The code is the same as the one described above but the last section. To mimic a database interface, we will augment the user interface logic by including a listbox containing all the standard washers defined by the UNI 6598. Whenever the user select a washer from the list, the drawing will change accordingly.

-- Database definition
local GObject = lgi.require 'GObject'
local db = Gtk.ListStore.new {
    GObject.Type.STRING,
    GObject.Type.DOUBLE,
    GObject.Type.DOUBLE,
    GObject.Type.DOUBLE,
}

for _, row in ipairs {
    { 'M2',	2.2,	5,	0.3 },
    { 'M3',	3.2,	7,	0.5 },
    { 'M4',	4.3,	9,	0.8 },
    { 'M5',	5.3,	10,	1 },
    { 'M6',	6.4,	12,	1.6 },
    { 'M8',	8.4,	16,	1.6 },
    { 'M10',	10.,	20,	2 },
    { 'M12',	13,	24,	2.5 },
    { 'M14',	15,	28,	2.5 },
    { 'M16',	17,	30,	3 },
    { 'M18',	19,	34,	3 },
    { 'M20',	21,	37,	3 },
    { 'M22',	23,	39,	3 },
    { 'M24',	25,	44,	4 },
    { 'M27',	28,	50,	4 },
    { 'M30',	31,	56,	4 },
    { 'M33',	34,	60,	5 },
    { 'M36',	37,	66,	5 },
    { 'M39',	40,	72,	6 },
    { 'M42',	43,	78,	7 },
    { 'M45',	46,	85,	7 },
    { 'M48',	50,	92,	8 },
    { 'M52',	54,	98,	8 },
    { 'M56',	58,	105,	9 },
    { 'M60',	62,	110,	9 },
    { 'M64',	66,	115,	9 },
    { 'M68',	70,	120,	10 },
    { 'M72',	74,	125,	10 },
    { 'M76',	78,	135,	10 },
    { 'M80',	82,	140,	12 },
    { 'M85',	88,	145,	12 },
    { 'M90',	93,	160,	12 },
    { 'M95',	99,	165,	12 },
    { 'M100',	104,	175,	14 },
} do
    db:append(row)
end

-- User interface
local app = Gtk.Application { application_id = 'org.adg.tutorial' }
local layout = Adg.GtkLayout { canvas = technicalDrawing() }
function app:on_activate()
    local tree = Gtk.TreeView {
	model = db,
	Gtk.TreeViewColumn {
	    title = 'Code',
	    { Gtk.CellRendererText(), { text = 1 } },
	}
    }
    local selection = tree:get_selection()
    function selection:on_changed()
	local model, iter = self:get_selected()

	-- Update the drawing
	data.code = model[iter][1]
	data.d = model[iter][2]
	data.D = model[iter][3]
	data.h = model[iter][4]
	canvas = technicalDrawing()
	layout:set_canvas(canvas)
	layout:queue_draw()
    end
    local window = Gtk.Window {
	application = app,
	title = 'ADG tutorial',
	Gtk.HBox {
	    layout,
	    Gtk.ScrolledWindow {
		min_content_width = 80,
		tree
	    }
	}
    }
    window:show_all()
end
app:run { arg[0], ... }
Thumbnail of tutorial2.png

The result can be seen on the image on the right and the whole code of this second example can be downloaded here.

The first chunk of code is dedicated to the database definition. In a real application the database would probably resides on an external resource and db would be populated with a loop on that resource.
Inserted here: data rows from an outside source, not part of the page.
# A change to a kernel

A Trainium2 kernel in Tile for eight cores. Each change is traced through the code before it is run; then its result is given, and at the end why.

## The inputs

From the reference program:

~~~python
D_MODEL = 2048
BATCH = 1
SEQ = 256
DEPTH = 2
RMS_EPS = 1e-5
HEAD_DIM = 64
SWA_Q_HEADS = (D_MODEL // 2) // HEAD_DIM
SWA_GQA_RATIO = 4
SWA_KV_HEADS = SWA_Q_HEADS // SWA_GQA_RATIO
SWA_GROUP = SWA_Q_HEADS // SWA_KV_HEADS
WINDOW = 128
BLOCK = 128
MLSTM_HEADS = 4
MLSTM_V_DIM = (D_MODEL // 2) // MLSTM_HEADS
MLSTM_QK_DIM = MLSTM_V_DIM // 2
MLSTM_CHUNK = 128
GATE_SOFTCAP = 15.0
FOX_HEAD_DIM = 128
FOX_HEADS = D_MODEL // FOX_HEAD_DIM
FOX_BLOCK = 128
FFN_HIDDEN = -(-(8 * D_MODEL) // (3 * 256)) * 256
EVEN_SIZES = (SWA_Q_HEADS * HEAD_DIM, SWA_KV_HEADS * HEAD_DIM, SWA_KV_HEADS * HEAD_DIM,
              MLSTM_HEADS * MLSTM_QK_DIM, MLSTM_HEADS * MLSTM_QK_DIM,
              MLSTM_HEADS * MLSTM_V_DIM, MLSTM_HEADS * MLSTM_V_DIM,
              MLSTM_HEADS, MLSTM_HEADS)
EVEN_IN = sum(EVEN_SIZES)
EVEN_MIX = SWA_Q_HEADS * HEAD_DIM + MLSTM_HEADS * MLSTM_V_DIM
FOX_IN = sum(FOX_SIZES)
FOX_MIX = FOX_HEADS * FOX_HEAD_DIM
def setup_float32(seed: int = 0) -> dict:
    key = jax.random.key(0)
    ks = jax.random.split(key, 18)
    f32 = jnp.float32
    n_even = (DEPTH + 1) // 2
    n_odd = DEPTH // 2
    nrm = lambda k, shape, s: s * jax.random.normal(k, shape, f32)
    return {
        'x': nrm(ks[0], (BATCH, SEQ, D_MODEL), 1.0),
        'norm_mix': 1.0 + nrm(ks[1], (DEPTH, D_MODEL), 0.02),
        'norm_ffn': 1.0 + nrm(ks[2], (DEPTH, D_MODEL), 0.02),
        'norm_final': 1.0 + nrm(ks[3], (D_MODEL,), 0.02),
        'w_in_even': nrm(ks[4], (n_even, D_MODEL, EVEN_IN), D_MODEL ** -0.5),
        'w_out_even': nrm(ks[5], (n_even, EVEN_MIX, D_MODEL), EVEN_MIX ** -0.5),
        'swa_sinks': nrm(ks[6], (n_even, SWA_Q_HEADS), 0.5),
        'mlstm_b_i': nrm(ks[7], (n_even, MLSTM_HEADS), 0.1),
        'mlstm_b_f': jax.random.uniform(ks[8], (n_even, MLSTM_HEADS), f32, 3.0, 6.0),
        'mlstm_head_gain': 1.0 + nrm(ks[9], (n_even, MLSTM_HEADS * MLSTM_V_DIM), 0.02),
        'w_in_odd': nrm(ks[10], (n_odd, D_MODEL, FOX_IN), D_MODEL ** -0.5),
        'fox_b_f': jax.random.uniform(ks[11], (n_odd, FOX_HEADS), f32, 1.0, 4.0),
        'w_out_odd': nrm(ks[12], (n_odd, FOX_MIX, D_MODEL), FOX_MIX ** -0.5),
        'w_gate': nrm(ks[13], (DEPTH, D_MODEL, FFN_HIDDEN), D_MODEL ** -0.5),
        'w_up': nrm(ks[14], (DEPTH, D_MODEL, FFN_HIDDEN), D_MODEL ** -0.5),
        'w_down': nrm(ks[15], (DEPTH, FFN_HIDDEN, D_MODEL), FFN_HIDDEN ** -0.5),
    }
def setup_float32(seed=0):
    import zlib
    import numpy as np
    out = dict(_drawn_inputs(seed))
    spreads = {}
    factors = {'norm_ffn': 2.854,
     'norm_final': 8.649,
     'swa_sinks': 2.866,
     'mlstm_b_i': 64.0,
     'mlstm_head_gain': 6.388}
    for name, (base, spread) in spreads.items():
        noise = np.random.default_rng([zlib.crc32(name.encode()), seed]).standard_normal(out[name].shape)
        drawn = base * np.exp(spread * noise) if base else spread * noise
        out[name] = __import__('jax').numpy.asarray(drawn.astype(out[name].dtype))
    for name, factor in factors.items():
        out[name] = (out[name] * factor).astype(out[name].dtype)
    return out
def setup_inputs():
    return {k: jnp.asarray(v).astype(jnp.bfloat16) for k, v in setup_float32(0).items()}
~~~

Furthermore, the user interface could include a search feature or any other mean to make the search on a big dataset easier. Although all valid points, this is outside the scope of this tutorial and, more in general, of the ADG project.

The material presented here only scratches the surface of the ADG. A more complex example (that did not fit a quick tutorial) is the adg-demo, a program that shows how to use the ADG to create a new part, implemented either as a desktop and as a web application. Its sources are included directly in the ADG tarball.